Depois de dar uma volta, dirija-se ao centro, onde a utopia comunista o aguarda. O Walhalla igualitário é povoado por luminares comunistas como Vladimir Lenin, Karl Marx e Joseph Stalin (por causa da página central, os dois últimos nomes são lidos como Max e Stain ), bem como Foster.

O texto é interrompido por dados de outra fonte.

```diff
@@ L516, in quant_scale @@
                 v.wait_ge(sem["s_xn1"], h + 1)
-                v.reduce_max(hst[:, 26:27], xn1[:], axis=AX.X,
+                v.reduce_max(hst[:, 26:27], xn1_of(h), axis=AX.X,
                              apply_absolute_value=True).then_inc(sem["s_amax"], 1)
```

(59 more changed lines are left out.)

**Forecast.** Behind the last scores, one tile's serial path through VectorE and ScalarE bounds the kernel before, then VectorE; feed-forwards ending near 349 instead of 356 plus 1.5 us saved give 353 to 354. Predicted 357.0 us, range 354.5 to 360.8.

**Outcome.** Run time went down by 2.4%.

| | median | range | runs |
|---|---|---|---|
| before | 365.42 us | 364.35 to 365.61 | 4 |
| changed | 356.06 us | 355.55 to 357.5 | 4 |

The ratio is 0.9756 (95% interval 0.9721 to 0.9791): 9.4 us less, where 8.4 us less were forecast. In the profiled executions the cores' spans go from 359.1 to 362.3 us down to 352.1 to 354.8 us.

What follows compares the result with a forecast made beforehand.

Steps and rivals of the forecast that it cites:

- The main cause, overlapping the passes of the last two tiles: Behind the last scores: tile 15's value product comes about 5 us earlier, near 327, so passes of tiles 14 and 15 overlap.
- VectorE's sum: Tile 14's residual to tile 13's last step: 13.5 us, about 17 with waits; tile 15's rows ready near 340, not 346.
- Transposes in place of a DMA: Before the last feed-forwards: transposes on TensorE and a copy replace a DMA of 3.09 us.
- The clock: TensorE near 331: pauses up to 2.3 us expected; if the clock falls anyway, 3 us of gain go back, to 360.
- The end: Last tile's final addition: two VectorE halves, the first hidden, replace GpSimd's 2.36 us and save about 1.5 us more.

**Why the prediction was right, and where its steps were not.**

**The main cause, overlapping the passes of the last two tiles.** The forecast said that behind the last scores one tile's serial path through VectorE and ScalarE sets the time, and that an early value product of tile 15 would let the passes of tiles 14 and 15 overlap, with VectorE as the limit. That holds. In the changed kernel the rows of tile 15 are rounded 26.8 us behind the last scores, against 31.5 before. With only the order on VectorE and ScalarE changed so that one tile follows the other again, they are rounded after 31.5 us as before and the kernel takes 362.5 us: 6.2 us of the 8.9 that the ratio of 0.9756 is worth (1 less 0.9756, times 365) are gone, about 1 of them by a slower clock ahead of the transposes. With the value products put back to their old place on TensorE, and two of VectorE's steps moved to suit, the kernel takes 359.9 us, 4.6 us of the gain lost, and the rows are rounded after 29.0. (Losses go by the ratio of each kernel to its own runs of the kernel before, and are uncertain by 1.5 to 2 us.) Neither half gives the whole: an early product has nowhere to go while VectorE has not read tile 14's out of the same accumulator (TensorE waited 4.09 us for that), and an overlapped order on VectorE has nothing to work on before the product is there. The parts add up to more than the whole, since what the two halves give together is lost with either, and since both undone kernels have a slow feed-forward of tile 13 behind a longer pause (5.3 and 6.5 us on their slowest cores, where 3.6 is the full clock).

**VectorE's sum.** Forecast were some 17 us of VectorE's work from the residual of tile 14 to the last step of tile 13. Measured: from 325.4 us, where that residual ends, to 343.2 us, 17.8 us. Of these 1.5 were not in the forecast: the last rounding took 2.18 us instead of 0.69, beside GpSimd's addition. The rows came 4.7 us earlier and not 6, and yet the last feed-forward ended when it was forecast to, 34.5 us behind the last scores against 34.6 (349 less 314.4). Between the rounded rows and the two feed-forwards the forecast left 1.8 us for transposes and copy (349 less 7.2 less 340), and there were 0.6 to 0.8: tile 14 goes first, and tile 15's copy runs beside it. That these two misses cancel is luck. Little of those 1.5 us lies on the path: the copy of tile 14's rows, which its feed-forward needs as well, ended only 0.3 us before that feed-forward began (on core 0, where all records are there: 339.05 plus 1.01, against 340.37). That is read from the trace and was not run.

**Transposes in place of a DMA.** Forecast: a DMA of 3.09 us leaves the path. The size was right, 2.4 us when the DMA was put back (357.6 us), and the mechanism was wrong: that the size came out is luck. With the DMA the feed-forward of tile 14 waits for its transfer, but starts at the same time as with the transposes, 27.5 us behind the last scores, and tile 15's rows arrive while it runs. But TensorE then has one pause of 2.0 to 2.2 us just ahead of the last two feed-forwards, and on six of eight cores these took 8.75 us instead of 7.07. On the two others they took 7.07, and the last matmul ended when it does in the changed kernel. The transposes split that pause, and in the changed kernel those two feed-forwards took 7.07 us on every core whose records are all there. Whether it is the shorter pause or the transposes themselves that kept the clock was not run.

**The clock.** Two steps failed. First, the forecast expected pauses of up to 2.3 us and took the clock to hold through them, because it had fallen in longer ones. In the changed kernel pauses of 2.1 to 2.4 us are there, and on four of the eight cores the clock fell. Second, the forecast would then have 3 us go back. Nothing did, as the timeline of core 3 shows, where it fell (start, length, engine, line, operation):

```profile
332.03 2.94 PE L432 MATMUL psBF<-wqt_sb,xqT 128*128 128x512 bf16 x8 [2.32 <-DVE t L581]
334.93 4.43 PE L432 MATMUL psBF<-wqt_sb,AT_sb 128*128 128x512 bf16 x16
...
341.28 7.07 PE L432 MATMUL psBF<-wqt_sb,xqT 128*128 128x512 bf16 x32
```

Close do quadrante nordeste do mapa/quadro, mostrando alguns dos obstáculos no caminho para a América Soviética – os óbvios como Wall Street, a NRA e os “chefes bandidos”, mas também a AF de L. (Federação Americana do Trabalho) e “enganadores” do Partido Socialista. 
( Crédito : Tobias Higbie / Flickr, 
CC BY-NC-SA 2.0 )

Um Panteão Comunista Americano

Outros nomes no círculo representam outros membros do panteão comunista americano, incluindo Ella Reeve Bloor (“Mãe Bloor”, uma ativista feminista), Earl Browder (líder do CPUSA na década de 1930 e início de 1940), William L. Patterson (um africano- líder americano), Julio A. Mella (fundador do Partido Comunista Cubano) e Tim Buck (Secretário Geral do Partido Comunista do Canadá).

Estes heróis comunistas estão agora praticamente esquecidos. Se, através de alguma aberração da história, William Z. Foster tivesse vencido as eleições presidenciais de 1932 e a América Soviética se tivesse tornado uma realidade, os seus nomes e rostos seriam-nos tão familiares agora como os de George Washington, Thomas Jefferson e Abraham Lincoln são para os americanos. E Foster teria conseguido um funeral de Estado em Washington, em vez de em Moscou.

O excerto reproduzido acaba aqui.